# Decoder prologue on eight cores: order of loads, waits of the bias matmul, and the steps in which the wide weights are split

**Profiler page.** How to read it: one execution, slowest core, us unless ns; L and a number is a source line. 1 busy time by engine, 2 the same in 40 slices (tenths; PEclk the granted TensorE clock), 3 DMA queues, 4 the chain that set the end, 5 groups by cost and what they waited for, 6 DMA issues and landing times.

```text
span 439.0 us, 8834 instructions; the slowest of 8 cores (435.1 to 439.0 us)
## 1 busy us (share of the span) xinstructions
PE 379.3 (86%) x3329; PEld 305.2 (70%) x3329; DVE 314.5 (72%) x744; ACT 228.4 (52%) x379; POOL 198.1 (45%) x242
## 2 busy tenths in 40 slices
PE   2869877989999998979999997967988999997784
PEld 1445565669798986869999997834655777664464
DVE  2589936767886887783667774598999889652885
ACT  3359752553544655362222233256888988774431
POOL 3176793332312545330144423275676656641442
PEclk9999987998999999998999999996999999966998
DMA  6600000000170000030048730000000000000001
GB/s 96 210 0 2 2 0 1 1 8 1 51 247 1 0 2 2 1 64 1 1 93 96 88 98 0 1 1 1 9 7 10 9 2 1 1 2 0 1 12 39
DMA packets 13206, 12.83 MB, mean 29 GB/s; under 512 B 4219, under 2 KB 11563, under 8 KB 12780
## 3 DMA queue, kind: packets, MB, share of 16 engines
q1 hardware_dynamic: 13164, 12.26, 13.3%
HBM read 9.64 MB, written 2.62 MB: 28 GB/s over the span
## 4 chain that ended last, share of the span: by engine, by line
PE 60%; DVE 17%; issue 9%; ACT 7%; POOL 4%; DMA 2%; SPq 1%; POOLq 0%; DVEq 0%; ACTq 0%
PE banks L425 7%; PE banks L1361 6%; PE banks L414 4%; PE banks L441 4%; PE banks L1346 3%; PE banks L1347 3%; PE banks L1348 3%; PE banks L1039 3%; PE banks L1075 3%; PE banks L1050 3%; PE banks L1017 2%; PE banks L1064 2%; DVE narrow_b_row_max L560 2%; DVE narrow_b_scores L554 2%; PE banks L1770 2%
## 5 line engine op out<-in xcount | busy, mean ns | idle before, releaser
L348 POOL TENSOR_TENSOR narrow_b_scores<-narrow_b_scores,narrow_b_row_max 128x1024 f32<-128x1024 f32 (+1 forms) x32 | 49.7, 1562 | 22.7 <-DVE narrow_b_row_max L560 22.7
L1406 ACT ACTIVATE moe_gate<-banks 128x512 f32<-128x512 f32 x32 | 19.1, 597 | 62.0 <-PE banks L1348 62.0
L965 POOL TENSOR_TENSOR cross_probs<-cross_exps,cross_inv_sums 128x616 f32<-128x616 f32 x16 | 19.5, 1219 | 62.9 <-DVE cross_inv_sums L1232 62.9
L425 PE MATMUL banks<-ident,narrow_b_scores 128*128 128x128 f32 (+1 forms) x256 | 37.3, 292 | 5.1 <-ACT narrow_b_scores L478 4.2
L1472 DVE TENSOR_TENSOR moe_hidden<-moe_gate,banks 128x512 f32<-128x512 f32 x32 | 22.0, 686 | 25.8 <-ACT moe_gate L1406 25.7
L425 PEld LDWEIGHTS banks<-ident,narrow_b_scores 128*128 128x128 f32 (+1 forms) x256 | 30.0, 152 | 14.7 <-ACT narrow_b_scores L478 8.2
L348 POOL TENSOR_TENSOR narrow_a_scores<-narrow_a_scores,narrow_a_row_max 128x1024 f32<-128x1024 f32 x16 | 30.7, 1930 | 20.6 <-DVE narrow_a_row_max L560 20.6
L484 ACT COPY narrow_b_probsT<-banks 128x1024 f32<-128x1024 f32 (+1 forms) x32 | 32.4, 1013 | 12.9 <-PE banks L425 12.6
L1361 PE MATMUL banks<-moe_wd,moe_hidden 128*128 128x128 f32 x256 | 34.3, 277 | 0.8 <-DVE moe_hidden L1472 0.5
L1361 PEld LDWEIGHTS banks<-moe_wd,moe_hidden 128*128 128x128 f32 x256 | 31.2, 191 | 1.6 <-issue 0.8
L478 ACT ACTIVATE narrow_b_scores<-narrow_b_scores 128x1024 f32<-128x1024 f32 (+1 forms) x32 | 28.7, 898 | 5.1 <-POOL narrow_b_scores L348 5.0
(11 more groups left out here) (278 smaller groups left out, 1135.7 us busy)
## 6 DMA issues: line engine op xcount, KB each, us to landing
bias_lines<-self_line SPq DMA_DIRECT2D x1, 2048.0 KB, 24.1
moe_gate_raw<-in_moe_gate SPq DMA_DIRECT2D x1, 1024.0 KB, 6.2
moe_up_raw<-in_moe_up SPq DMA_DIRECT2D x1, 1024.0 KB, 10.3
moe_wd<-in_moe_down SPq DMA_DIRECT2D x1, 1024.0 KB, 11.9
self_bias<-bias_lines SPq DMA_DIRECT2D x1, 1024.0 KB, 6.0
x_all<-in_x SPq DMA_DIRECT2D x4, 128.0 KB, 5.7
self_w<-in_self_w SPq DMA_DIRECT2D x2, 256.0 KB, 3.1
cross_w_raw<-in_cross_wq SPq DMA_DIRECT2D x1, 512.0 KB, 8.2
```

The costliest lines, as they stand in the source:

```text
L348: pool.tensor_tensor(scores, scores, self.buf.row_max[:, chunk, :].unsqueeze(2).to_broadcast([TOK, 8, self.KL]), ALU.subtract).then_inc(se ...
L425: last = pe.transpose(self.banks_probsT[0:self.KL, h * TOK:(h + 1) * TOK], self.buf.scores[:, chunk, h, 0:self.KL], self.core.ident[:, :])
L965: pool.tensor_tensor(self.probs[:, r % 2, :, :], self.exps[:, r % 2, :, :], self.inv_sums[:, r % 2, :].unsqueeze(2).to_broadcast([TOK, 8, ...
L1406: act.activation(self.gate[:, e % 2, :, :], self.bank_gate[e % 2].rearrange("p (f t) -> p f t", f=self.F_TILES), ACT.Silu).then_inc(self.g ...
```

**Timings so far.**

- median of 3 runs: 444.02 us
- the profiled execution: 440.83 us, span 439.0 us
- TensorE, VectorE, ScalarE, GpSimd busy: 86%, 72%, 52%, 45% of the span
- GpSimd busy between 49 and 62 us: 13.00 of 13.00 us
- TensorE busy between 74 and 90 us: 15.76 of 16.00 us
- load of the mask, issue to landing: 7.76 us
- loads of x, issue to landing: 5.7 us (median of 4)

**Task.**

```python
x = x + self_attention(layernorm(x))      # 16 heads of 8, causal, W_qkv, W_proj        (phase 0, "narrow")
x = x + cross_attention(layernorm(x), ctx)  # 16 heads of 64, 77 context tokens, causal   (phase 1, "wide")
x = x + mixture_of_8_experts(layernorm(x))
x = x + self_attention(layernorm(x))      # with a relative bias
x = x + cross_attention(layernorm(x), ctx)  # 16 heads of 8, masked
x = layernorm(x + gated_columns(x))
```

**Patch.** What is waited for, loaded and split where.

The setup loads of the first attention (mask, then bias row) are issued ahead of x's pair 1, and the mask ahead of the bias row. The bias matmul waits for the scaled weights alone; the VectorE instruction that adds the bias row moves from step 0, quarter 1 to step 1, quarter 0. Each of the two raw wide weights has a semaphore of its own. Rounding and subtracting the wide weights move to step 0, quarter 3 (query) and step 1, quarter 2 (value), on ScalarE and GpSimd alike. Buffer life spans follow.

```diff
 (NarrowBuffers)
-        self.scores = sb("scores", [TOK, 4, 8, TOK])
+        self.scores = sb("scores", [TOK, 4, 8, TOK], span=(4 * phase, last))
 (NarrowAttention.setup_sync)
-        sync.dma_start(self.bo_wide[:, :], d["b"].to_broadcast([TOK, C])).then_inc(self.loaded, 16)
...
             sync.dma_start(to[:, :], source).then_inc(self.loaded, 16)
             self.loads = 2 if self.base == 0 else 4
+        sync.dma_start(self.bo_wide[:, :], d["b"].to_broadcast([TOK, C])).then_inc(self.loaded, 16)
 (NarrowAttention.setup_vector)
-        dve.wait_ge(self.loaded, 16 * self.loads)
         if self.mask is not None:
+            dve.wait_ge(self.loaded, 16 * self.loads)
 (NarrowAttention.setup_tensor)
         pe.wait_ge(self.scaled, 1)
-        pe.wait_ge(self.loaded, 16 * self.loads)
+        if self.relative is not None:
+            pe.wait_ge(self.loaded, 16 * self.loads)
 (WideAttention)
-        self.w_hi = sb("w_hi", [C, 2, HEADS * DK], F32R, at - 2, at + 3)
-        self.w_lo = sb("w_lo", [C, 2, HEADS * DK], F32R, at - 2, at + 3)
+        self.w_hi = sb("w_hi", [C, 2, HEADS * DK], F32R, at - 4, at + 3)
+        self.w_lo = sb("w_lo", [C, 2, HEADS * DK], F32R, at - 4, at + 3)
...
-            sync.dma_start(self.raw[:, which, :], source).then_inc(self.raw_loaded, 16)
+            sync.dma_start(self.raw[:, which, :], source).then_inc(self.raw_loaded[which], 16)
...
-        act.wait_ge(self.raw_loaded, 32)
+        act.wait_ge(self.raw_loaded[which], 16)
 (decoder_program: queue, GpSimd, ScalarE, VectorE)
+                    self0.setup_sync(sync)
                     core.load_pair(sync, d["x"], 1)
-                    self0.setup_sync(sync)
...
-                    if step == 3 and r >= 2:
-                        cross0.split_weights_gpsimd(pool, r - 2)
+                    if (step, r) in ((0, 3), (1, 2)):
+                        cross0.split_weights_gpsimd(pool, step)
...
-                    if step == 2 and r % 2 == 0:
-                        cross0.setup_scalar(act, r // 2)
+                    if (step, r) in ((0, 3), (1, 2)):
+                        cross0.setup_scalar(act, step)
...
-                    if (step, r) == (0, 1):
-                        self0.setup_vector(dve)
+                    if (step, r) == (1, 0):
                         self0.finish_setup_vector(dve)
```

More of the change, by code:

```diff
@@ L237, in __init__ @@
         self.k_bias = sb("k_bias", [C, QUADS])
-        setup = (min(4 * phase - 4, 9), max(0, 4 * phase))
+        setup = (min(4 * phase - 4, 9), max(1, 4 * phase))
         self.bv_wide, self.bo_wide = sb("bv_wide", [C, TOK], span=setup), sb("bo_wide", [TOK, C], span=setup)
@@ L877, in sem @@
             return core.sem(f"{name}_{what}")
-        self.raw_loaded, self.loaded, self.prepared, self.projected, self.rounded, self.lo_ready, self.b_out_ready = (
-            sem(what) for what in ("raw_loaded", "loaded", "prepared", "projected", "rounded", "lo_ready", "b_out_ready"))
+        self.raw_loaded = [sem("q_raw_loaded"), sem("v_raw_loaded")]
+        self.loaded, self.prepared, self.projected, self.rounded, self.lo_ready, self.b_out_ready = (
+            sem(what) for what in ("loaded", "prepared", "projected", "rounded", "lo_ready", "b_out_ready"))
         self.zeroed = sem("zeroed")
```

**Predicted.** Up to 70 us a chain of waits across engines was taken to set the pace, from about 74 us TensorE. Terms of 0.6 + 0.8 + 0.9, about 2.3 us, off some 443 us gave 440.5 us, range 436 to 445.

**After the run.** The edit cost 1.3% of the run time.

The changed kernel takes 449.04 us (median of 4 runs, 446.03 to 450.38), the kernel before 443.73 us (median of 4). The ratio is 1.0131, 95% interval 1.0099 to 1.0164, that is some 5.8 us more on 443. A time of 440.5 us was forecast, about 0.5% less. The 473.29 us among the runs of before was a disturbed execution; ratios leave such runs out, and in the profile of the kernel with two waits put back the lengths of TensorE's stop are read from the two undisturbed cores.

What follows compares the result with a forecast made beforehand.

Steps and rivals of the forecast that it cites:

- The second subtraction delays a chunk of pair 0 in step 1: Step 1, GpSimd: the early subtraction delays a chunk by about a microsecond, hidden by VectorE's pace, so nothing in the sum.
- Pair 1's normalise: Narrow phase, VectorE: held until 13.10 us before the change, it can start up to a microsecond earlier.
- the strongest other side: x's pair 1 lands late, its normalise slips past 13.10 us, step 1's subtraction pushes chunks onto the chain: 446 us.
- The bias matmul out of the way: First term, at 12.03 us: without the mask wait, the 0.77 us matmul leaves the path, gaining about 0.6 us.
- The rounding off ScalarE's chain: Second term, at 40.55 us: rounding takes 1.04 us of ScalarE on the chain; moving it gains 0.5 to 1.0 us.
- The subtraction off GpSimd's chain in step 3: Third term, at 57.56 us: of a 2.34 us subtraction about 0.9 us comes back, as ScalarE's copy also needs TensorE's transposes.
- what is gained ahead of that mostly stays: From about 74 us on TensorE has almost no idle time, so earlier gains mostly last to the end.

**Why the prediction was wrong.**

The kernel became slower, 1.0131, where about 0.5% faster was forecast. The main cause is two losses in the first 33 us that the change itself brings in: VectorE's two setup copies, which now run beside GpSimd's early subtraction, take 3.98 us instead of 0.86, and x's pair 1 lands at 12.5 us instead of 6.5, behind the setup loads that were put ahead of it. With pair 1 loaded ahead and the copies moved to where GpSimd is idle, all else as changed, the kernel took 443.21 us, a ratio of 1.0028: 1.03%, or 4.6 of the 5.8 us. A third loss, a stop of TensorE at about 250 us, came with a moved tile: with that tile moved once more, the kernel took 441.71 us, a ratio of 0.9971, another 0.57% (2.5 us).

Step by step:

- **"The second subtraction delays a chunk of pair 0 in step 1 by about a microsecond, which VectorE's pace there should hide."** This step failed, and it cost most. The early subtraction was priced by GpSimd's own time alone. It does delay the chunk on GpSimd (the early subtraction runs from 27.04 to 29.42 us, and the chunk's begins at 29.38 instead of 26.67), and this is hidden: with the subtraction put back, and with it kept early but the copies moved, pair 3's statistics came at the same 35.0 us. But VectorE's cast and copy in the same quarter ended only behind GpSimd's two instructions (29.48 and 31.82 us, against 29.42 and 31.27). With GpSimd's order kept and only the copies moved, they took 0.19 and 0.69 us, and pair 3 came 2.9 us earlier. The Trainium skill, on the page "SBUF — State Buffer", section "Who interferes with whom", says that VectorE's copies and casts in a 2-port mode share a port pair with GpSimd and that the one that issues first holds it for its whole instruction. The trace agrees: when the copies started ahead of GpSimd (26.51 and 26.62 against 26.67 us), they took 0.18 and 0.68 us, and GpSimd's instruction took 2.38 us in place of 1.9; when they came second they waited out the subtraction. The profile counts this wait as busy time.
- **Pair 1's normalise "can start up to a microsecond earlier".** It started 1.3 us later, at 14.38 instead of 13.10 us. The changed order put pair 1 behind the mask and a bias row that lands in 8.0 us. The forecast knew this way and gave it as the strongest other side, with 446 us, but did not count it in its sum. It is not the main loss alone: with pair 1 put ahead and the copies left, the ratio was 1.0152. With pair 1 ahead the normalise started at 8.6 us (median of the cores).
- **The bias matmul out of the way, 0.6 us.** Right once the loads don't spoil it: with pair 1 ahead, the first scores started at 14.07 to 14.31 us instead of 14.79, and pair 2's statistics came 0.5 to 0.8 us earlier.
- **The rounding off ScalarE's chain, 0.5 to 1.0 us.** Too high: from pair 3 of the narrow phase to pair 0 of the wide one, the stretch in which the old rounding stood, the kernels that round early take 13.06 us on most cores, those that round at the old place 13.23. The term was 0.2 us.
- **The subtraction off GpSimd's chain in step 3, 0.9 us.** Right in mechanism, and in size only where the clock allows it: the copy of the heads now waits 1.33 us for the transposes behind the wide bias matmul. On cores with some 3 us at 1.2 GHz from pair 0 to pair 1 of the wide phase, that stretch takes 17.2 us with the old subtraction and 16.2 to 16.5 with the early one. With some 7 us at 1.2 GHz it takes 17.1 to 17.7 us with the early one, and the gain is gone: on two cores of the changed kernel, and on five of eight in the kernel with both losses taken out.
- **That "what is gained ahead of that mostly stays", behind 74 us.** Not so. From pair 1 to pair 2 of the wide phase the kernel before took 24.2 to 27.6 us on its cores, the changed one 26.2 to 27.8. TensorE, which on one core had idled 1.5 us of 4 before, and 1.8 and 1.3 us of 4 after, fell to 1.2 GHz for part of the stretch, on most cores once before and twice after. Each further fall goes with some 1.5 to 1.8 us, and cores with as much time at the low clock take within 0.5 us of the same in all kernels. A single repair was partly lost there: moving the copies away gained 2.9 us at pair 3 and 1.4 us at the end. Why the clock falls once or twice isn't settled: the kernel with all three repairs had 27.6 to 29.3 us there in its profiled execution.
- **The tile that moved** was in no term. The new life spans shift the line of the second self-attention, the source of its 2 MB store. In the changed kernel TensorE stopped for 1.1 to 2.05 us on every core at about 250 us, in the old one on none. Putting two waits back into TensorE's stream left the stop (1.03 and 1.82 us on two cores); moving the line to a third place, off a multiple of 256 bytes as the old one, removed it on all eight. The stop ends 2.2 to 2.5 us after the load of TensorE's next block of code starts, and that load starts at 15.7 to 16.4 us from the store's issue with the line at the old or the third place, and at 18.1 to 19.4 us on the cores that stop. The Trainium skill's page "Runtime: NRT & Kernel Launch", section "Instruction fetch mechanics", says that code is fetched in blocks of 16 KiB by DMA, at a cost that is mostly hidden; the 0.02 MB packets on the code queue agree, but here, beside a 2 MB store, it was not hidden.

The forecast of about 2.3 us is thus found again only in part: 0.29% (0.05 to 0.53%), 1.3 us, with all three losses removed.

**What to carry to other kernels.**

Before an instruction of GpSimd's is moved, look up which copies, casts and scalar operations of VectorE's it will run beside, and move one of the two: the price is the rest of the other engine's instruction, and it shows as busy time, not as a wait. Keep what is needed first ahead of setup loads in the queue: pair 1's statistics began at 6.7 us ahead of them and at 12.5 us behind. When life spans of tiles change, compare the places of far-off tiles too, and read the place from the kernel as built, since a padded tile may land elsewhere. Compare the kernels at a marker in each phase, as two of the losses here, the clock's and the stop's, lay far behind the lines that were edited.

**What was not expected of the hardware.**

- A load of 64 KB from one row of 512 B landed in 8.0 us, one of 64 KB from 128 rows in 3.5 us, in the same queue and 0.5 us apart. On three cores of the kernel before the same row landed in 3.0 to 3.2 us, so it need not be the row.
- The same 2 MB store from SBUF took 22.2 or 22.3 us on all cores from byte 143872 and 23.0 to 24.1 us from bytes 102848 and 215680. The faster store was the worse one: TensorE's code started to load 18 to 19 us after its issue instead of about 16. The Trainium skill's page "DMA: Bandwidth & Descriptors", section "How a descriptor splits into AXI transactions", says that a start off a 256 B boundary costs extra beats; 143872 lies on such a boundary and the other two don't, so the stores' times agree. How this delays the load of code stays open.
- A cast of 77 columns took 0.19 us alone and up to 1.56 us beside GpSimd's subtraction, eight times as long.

### What the exercise asks
Find each line in the records holding the string "ACTIVATE" and show it.

### Solution for this problem
L1406 ACT ACTIVATE moe_gate<-banks 128x512 f32<-128x512 f32 x32 | 19.1, 597 | 62.0 <-PE banks L1348 62.0
L478 ACT ACTIVATE narrow_b_scores<-narrow_b_scores 128x1024 f32<-128x1024 f32 (+1 forms) x32 | 28.7, 898 | 5.1 <-POOL narrow_b_scores L348 5.0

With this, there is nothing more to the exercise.